О себе она не рассказывала, на безмятежный вопрос Путиловского о семье ответила коротко, что детей у них нет, и тут же переменила тему. И вообще, она тяготела к проблемам фундаментальным, основополагающим, вопросам бытия и жизни. Тогда она мгновенно становилась серьезной и начинала говорить лаконично и точно, словно чеканя каждую фразу.

— Из вас получился бы отличный лектор! — искренне сказал Путиловский.

Комплимент порадовал Мириам:

— Спасибо! Я мечтала об академической карьере. Даже прослушала курс химии у мадам Склодовской-Кюри в Сорбонне. Но я больше философ. Мне нравится думать о жизни.

— Тогда вперед! Займитесь философией. Это редкий дар, особенно у женщин.

— Мне нечего сказать людям, в отличие от моего братца. Пьеро, я хочу выпить за вас, — она приподняла бокал и с тайным смыслом посмотрела Путиловскому в глаза.

Взгляд был долгим и печальным, точно она собиралась оплакивать его судьбу. Путиловский постарался ответить тем же, но не получилось. Слишком живая и красивая женщина сидела напротив него.

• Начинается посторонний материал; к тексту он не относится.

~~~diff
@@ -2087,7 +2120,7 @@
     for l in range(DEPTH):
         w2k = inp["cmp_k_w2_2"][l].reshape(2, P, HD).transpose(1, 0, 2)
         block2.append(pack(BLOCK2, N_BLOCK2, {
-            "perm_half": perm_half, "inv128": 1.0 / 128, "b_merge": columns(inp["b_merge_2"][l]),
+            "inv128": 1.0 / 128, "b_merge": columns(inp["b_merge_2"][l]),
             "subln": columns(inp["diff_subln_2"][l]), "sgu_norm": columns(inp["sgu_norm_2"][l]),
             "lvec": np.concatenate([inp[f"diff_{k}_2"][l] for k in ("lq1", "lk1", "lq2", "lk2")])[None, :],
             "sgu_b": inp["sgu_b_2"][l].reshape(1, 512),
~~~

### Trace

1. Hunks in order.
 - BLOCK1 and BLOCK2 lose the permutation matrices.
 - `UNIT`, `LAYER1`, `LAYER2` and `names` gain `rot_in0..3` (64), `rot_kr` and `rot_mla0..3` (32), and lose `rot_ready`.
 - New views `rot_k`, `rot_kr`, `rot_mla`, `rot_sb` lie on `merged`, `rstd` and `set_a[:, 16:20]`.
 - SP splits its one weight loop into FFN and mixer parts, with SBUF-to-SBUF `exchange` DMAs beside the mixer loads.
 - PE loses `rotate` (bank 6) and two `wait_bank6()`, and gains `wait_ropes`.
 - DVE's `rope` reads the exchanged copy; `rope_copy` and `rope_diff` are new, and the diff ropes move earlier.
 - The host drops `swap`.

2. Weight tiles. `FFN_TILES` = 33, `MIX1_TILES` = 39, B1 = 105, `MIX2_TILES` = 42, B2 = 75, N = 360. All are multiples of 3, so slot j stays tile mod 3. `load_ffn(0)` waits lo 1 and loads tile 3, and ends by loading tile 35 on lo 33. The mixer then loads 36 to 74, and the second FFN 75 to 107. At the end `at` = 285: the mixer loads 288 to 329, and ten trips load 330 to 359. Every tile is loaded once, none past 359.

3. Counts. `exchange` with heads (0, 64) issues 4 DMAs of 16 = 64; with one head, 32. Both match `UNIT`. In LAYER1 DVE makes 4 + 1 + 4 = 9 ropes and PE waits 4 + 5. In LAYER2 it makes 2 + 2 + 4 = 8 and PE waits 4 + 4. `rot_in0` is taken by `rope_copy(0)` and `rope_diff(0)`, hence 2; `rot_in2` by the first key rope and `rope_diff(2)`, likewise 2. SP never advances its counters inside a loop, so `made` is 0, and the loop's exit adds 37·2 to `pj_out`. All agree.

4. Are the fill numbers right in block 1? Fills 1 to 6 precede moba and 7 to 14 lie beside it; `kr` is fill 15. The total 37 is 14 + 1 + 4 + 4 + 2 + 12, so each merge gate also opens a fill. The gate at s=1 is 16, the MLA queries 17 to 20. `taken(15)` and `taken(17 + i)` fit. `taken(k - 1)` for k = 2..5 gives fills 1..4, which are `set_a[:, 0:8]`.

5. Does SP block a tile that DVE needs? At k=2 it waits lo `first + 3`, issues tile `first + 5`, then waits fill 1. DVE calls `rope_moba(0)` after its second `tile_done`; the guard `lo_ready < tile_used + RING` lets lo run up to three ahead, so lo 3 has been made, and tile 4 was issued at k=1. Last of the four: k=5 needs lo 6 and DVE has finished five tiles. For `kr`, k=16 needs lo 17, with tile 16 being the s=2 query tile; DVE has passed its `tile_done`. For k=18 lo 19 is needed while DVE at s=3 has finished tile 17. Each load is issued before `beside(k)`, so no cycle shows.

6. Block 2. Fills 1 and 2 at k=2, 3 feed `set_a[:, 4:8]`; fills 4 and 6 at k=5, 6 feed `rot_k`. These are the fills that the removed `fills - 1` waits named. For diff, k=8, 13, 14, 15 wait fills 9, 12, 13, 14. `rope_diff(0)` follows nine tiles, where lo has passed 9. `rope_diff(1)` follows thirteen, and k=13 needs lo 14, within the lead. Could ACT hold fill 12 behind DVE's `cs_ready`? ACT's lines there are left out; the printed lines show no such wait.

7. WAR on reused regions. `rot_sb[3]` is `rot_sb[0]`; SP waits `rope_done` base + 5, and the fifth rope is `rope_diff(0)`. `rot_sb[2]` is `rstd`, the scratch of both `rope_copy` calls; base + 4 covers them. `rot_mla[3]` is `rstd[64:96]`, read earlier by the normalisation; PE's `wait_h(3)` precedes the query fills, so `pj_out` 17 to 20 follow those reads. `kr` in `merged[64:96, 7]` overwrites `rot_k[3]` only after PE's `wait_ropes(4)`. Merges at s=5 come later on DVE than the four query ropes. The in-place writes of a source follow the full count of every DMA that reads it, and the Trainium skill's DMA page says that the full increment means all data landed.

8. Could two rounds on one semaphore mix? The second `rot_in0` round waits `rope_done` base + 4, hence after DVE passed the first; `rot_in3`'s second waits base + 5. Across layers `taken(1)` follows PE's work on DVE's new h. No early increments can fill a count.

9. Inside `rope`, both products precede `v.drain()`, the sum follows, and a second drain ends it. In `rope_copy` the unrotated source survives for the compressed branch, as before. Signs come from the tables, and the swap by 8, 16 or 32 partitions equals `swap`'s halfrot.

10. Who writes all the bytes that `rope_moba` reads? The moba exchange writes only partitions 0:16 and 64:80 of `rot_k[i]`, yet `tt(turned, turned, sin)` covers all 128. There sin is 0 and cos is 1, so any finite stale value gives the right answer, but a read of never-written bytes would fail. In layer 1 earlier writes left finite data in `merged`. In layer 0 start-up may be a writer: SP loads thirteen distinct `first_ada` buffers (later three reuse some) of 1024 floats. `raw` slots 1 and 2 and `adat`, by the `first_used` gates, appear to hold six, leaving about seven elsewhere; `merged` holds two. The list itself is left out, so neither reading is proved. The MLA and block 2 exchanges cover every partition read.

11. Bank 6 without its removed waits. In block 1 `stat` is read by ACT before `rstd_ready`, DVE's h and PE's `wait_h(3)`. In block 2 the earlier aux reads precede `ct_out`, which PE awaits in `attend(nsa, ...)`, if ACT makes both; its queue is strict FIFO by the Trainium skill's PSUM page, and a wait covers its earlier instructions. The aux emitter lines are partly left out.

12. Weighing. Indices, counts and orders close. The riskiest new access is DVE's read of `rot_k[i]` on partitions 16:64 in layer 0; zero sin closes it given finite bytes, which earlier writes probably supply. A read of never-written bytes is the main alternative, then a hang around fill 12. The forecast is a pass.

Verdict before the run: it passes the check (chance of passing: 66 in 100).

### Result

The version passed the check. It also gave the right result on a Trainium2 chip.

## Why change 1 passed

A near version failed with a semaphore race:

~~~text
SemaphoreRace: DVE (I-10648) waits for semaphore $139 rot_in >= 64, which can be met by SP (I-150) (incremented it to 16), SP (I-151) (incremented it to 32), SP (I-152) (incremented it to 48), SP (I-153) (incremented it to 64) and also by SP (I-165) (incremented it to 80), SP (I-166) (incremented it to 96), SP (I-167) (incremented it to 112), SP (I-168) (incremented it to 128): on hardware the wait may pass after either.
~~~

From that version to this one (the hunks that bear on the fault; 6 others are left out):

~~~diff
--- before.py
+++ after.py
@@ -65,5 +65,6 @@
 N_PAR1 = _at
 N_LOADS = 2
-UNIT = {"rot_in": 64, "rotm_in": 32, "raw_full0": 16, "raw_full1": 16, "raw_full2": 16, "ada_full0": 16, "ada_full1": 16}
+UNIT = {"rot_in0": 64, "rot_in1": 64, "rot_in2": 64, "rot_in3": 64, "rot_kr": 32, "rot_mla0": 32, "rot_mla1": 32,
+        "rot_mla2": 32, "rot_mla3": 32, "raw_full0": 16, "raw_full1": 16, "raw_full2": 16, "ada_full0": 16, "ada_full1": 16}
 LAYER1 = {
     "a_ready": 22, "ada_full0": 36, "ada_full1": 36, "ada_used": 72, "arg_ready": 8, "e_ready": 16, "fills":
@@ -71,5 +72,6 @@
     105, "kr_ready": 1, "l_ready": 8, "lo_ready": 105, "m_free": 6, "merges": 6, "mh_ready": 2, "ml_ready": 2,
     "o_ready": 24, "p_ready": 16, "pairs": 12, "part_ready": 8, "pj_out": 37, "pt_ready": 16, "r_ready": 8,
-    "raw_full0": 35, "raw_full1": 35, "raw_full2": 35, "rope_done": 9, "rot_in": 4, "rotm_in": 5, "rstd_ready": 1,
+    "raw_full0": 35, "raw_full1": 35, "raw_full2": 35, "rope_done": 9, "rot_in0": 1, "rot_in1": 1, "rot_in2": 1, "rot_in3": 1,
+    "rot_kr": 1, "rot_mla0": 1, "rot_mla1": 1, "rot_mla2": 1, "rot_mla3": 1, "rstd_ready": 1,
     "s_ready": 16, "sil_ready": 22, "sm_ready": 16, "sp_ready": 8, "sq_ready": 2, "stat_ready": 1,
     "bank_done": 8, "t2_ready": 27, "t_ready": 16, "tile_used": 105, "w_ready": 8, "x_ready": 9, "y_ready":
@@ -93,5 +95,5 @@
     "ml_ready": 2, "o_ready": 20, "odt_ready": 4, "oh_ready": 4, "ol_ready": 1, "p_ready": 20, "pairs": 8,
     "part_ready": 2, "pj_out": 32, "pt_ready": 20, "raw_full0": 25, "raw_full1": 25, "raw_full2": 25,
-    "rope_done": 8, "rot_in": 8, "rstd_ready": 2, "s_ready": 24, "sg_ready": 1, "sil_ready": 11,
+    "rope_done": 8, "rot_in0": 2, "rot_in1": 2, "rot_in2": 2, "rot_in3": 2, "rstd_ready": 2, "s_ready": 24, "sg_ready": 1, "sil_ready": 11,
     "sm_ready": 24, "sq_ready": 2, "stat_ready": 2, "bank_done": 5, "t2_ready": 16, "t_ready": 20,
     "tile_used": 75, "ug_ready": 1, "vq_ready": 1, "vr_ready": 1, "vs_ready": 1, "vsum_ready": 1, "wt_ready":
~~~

— Сейчас принесут кофе, — прервала томительную паузу Мириам и выпила до дна.

Кофе пили, утопая в креслах.

— Что вы сделаете с Григорьевым? — Видно было, что судьба возможного родственника не сильно волновала Мириам.

— Пока ничего. Как поведет себя. Если будет сотрудничать, все останется по-старому. Будет хитрить, вести двойную игру — пожалеет. Я еще могу понять вашу Юлию — часто встречающийся тип женщины, не приемлет любви без игры в смерть. А Григорьев дал воинскую клятву в верности престолу. И должен играть по правилам!

— А вы давали клятву государю?

— Я присягал закону и верен лишь ему…

— …и по моей просьбе нарушили свою клятву! — Мириам явно испытывала Путиловского.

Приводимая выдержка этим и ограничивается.